--- START ---
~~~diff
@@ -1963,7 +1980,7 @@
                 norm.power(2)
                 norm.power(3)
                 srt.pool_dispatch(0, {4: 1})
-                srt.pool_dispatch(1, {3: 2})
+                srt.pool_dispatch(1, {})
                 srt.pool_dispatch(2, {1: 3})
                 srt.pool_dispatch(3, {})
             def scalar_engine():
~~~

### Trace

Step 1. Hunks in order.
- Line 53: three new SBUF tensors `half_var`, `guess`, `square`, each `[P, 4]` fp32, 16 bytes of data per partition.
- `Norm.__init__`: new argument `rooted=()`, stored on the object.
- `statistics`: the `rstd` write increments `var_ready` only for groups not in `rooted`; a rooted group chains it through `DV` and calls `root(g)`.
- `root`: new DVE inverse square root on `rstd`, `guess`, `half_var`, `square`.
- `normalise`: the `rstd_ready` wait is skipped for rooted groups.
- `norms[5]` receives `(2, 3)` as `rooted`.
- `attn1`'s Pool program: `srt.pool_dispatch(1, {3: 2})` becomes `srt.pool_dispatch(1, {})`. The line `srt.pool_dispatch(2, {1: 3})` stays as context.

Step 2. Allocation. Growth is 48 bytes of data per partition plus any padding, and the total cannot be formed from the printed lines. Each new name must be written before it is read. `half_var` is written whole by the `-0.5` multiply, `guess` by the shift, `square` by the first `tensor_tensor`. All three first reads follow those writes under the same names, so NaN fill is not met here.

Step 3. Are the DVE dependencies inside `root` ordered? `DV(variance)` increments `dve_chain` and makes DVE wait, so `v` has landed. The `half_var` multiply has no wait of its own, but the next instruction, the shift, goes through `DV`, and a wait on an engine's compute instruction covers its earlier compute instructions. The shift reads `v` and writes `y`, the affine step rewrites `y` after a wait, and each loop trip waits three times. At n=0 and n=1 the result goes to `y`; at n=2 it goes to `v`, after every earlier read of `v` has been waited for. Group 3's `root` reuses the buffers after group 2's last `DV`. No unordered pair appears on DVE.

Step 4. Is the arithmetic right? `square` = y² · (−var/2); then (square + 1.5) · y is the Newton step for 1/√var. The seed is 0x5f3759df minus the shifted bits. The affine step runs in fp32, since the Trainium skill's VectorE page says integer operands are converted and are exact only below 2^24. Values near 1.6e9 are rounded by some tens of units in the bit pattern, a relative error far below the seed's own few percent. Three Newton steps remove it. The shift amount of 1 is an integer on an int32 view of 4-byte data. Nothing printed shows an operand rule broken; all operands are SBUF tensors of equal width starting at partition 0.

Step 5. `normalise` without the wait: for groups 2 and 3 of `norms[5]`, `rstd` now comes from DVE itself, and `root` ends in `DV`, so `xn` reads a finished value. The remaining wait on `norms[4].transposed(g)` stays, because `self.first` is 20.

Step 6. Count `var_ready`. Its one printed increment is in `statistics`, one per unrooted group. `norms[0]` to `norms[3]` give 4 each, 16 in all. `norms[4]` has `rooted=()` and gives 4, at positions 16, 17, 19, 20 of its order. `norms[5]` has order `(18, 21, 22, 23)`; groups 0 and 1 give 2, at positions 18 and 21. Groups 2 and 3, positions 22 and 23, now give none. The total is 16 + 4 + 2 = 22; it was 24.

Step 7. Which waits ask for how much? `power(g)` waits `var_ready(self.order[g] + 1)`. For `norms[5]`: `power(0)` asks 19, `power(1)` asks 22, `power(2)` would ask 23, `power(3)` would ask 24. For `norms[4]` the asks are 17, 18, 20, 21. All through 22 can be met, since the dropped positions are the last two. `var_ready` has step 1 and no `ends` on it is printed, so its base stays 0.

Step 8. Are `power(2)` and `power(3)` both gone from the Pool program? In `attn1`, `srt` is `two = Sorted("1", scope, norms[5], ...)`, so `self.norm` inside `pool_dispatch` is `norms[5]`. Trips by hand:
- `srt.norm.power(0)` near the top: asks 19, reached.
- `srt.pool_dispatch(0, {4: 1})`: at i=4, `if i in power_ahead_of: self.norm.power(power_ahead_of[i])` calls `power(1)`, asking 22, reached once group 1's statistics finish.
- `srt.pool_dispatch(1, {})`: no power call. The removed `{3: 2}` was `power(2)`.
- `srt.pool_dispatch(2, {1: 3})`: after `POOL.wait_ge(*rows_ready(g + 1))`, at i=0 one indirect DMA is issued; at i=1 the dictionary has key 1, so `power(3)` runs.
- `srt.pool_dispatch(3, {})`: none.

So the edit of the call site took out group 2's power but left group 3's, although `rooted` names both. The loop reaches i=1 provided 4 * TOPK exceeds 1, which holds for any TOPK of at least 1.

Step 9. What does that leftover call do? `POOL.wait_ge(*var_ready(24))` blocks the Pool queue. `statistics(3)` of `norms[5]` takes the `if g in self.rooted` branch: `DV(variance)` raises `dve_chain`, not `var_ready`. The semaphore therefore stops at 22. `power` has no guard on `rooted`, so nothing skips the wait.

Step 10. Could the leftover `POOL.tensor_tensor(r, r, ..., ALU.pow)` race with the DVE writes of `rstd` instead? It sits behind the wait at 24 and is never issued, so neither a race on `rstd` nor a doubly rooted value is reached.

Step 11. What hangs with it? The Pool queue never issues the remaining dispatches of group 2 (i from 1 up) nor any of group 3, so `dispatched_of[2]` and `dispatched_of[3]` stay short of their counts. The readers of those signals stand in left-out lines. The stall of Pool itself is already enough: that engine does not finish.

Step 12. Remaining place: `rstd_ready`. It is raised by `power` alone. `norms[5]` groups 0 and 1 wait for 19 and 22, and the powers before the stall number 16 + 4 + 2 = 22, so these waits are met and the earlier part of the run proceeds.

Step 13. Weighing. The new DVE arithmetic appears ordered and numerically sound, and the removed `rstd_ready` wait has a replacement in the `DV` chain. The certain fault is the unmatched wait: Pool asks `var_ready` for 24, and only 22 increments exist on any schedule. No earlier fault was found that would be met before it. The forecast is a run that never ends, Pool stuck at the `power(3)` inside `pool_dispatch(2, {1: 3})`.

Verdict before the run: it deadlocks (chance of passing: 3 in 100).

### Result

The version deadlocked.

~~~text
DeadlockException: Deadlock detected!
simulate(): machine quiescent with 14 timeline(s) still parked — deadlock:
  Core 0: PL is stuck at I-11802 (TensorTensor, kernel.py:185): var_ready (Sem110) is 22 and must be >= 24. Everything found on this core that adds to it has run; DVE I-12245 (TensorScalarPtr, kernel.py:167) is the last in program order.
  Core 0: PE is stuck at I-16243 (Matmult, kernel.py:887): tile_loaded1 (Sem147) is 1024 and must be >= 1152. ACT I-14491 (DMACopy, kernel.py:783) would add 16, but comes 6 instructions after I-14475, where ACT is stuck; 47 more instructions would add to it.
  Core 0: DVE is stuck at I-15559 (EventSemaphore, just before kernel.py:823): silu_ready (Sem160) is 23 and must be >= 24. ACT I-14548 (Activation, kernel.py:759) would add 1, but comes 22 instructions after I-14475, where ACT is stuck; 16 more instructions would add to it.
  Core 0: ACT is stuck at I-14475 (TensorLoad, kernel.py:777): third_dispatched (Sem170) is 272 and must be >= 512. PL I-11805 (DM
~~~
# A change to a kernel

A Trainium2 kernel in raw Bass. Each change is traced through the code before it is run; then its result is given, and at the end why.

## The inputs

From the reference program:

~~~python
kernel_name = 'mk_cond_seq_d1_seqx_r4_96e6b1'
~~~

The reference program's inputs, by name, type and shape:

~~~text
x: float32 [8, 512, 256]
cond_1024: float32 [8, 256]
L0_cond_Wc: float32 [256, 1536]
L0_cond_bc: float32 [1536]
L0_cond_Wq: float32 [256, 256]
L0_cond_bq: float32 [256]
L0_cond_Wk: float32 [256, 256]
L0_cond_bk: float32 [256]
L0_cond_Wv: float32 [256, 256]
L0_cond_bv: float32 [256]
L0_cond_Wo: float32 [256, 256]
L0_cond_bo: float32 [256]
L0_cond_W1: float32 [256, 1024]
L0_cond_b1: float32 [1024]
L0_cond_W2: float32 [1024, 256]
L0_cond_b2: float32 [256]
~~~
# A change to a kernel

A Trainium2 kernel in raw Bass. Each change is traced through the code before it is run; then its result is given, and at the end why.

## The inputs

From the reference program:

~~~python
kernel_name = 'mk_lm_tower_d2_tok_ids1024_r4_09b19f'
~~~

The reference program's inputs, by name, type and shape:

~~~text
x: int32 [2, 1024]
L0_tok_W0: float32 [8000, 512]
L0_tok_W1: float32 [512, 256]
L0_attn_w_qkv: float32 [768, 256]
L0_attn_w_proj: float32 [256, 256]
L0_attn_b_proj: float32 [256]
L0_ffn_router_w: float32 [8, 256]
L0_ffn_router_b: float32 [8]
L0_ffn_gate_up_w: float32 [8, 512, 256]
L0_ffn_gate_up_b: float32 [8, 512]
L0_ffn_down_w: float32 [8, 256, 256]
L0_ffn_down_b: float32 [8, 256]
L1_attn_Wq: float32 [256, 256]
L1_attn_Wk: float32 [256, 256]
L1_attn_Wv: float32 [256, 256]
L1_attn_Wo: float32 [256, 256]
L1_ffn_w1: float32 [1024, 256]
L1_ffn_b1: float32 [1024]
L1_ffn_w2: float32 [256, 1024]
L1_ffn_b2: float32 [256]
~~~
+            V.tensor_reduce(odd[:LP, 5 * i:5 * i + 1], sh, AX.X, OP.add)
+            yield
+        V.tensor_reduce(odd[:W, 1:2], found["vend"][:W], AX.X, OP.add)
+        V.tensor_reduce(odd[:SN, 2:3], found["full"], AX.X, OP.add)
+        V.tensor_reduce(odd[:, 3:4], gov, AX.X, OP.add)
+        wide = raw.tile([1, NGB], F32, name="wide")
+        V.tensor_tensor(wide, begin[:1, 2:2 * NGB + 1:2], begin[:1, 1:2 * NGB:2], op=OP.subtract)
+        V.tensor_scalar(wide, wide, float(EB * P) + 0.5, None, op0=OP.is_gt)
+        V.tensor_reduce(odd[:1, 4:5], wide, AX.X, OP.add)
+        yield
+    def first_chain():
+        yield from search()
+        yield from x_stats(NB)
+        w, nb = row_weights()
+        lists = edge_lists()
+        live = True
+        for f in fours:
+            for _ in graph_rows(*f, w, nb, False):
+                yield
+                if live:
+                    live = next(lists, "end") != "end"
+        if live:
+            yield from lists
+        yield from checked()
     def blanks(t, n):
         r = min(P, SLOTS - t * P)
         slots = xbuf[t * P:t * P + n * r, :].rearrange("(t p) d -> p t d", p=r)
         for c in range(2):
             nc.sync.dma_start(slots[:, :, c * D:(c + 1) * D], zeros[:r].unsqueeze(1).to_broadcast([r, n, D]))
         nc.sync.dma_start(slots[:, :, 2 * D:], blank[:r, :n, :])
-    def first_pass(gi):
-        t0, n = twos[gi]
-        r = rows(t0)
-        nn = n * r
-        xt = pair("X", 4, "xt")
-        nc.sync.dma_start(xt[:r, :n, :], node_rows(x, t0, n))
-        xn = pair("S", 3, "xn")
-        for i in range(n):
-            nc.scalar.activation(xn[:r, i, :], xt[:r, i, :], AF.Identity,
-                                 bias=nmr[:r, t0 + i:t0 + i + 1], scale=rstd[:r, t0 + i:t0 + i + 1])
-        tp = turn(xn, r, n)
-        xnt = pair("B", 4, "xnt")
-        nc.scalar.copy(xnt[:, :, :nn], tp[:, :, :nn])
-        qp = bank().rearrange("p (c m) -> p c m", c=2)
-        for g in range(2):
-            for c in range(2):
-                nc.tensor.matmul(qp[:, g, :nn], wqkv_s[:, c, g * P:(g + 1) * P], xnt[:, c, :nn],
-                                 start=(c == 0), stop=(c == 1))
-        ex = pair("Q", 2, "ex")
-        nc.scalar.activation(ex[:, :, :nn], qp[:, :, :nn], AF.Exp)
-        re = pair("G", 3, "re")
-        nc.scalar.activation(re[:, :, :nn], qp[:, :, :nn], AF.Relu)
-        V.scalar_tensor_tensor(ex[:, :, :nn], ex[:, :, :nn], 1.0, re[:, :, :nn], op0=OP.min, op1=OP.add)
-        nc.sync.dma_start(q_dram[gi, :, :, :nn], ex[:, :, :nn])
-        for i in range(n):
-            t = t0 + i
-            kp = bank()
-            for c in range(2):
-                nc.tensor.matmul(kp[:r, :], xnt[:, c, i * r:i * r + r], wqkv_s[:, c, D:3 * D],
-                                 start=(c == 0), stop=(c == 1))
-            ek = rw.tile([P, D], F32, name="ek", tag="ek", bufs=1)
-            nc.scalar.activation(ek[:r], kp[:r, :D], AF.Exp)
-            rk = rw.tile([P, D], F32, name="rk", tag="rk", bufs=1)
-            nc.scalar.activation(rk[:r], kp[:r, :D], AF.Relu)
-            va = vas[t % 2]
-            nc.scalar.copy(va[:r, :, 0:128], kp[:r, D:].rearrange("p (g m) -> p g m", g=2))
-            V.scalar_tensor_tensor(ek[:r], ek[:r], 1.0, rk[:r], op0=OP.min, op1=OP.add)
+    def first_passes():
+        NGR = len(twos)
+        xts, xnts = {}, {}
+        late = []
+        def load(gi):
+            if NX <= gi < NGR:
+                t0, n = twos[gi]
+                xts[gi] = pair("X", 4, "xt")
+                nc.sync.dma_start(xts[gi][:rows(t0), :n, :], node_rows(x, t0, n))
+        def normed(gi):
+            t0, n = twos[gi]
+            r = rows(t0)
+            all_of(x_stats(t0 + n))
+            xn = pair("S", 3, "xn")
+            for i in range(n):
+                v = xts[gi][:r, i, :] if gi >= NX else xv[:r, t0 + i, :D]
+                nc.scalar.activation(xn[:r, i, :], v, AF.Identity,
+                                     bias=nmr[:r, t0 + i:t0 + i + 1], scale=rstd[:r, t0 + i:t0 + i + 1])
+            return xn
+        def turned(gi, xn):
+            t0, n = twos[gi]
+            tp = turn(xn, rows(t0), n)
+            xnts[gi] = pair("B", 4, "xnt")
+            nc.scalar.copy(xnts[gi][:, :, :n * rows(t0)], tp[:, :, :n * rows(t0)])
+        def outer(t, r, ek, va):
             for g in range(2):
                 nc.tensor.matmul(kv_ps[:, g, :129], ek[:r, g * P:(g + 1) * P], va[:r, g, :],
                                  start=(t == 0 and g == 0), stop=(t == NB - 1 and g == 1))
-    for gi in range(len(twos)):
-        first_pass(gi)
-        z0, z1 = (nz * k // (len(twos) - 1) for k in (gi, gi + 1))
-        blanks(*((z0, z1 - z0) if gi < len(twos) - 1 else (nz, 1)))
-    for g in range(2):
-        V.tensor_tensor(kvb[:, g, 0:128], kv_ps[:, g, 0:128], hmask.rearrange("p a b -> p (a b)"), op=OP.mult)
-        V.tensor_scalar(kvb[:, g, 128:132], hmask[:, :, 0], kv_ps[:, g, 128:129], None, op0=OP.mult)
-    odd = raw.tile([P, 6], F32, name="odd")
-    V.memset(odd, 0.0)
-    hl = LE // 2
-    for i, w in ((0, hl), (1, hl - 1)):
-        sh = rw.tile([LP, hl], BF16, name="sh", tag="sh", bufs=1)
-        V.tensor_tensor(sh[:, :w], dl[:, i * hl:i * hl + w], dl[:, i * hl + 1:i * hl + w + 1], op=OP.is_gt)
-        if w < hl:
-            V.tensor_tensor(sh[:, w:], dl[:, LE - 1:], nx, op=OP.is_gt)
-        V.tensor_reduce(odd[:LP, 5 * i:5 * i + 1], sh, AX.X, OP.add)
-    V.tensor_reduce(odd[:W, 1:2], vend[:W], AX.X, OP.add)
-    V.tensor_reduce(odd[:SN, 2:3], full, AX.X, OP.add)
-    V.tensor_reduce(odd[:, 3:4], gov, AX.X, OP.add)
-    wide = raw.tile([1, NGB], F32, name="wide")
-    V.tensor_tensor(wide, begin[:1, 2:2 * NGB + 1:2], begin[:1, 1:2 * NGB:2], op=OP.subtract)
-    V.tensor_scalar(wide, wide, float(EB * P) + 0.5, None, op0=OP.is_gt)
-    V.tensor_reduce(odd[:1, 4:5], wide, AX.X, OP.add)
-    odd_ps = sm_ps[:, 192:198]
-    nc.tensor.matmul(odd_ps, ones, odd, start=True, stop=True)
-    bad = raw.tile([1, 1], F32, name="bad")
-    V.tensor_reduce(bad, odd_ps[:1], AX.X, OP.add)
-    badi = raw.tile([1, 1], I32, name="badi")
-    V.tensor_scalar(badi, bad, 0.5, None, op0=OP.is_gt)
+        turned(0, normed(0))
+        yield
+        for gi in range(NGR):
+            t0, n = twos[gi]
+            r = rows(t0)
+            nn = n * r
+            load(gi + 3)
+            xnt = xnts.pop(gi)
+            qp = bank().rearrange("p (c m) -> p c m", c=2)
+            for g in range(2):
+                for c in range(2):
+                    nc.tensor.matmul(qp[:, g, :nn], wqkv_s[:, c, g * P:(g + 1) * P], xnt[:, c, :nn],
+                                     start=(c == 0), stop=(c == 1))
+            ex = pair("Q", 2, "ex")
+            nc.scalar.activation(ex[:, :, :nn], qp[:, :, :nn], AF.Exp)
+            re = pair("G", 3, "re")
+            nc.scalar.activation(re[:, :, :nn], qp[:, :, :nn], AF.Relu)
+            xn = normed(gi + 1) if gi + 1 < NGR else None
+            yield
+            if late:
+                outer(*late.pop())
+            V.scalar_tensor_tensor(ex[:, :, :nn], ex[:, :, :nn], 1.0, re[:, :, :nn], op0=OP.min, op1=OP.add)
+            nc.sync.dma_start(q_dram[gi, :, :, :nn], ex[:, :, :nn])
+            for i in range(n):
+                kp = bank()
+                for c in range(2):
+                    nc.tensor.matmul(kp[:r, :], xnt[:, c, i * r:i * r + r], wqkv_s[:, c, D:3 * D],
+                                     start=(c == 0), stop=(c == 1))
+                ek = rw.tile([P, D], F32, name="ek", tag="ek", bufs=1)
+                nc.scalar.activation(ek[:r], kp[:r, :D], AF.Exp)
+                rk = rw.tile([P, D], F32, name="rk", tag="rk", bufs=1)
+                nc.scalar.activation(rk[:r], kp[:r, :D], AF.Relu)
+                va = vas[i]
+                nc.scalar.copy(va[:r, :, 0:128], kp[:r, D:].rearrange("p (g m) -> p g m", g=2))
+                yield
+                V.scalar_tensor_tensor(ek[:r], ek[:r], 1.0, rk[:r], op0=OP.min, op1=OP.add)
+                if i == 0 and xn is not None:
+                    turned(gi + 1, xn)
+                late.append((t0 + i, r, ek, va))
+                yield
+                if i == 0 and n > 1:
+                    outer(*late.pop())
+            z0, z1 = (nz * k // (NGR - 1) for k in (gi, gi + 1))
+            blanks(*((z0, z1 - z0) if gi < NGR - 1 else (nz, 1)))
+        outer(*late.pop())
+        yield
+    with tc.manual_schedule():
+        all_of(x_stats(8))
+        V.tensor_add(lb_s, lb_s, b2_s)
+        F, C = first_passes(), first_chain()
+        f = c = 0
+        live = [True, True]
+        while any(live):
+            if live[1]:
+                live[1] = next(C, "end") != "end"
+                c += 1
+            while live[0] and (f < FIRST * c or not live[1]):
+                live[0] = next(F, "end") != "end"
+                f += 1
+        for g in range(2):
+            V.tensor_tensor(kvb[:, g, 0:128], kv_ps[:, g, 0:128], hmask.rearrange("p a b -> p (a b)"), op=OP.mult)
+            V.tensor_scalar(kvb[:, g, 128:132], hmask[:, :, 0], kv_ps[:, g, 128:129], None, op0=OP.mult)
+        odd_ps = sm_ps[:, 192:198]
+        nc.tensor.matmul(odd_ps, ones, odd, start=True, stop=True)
--- END ---
#### Directions:
Could you repeat exactly the lines above from the line with "- Line 53: three" up to and including the line with "stays as context.", and only those?

#### Result for this exercise:
- Line 53: three new SBUF tensors `half_var`, `guess`, `square`, each `[P, 4]` fp32, 16 bytes of data per partition.
- `Norm.__init__`: new argument `rooted=()`, stored on the object.
- `statistics`: the `rstd` write increments `var_ready` only for groups not in `rooted`; a rooted group chains it through `DV` and calls `root(g)`.
- `root`: new DVE inverse square root on `rstd`, `guess`, `half_var`, `square`.
- `normalise`: the `rstd_ready` wait is skipped for rooted groups.
- `norms[5]` receives `(2, 3)` as `rooted`.
- `attn1`'s Pool program: `srt.pool_dispatch(1, {3: 2})` becomes `srt.pool_dispatch(1, {})`. The line `srt.pool_dispatch(2, {1: 3})` stays as context.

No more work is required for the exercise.